無理矢理起き上がると、目の前にスッと差し出された水を飲んだ。
勢いよく水を飲みきり、プハァッと息を吐く。
水を差し出してくれた人物を見ると、グレイソンだった。
グレイソンは、酷く憔悴したような面持ちでこちらを覗き込んでいた。
「団長さん!すみません何時間経ちましたか...?」
まだ掠れる声で、寝顔を見られたであろう事を気恥ずかしく思いながらもアンは尋ねた。
「3日だ。」
「みっ...3日??」
アンは目を丸くした。確かに、喉の渇きはやけに酷いと思った。身体が栄養を欲し、血糖値の極端な低下で手がカタカタとした。
「まずは、食事をするといい。すぐに侍女に持って来させよう。」
グレイソンはアンの頭を撫で、侍女に目で合図した。
「すみません...お言葉に甘えさせて下さい。」
アンは申し訳ないながらに、糖分不足の頭では状況理解も難しいと思い、従うことにした。

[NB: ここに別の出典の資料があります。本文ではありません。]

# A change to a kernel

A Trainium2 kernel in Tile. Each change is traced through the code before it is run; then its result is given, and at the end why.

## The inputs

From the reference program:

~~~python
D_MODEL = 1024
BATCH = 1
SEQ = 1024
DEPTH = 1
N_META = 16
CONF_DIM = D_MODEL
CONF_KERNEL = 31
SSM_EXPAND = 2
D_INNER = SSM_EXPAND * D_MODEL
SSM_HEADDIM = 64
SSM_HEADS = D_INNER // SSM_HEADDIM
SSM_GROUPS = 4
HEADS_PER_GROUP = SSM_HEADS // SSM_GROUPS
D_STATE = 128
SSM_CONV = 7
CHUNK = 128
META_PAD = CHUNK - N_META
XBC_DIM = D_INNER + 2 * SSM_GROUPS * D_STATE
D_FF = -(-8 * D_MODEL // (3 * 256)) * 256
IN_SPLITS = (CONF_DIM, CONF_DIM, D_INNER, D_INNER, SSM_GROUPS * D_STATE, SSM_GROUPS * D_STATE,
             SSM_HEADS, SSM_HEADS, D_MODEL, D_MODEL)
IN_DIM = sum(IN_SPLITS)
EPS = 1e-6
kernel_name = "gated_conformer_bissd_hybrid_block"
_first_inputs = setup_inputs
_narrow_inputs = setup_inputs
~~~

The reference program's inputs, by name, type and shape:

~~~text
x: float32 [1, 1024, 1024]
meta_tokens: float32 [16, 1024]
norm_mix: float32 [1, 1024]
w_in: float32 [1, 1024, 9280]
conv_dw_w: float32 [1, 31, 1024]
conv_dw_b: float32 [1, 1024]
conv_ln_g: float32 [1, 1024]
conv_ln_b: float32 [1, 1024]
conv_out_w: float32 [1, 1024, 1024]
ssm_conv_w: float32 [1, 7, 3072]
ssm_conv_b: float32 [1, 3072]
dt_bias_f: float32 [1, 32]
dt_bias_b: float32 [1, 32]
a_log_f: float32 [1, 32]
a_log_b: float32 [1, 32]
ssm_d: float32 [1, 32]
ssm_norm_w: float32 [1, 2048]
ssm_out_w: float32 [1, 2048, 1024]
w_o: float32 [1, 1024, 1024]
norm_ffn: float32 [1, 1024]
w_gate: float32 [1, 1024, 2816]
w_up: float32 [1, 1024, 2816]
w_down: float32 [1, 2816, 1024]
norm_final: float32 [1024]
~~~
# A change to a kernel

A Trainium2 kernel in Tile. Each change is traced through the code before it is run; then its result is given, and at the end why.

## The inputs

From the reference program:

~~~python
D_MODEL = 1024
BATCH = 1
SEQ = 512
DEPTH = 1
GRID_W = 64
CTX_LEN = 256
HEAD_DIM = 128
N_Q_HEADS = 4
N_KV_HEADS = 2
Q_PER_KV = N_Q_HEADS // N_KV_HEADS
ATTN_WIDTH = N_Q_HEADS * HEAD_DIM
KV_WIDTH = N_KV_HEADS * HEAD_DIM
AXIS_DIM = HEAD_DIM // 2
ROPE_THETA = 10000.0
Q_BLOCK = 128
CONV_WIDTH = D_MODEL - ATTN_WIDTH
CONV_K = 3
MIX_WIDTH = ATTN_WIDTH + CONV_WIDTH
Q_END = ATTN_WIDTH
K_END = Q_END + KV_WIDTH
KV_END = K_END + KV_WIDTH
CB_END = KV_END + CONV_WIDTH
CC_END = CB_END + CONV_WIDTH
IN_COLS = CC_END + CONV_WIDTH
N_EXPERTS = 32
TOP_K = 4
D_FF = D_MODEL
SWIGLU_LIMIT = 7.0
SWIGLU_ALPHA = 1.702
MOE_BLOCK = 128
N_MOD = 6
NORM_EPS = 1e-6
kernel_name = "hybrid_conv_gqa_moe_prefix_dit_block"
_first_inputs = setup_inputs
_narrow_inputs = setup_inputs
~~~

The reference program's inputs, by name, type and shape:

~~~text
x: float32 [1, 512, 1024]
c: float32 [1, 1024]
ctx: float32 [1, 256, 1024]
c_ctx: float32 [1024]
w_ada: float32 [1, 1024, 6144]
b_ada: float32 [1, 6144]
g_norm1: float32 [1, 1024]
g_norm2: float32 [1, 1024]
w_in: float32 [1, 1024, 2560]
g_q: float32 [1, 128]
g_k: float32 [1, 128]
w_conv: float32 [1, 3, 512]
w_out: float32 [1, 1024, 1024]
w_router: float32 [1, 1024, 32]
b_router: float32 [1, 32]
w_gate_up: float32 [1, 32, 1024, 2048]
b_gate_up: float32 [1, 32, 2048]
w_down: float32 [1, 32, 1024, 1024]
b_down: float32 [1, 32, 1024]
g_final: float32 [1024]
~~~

ふと、自分の腕を見ると、見覚えのないレース袖があった。
アンは慌てて寝具の中を覗くと、純白のシルクの貴族用ネグリジェを着ているのだと気付く。そして、あまりの恥ずかしさに布団をガバッと自分の口元まで引き上げた。
「も、もしかして...み、見ましたか?」
アンは恥ずかしさに涙目になって、上目遣いでグレイソンを見てくる。ほんのり耳まで赤く染まっている。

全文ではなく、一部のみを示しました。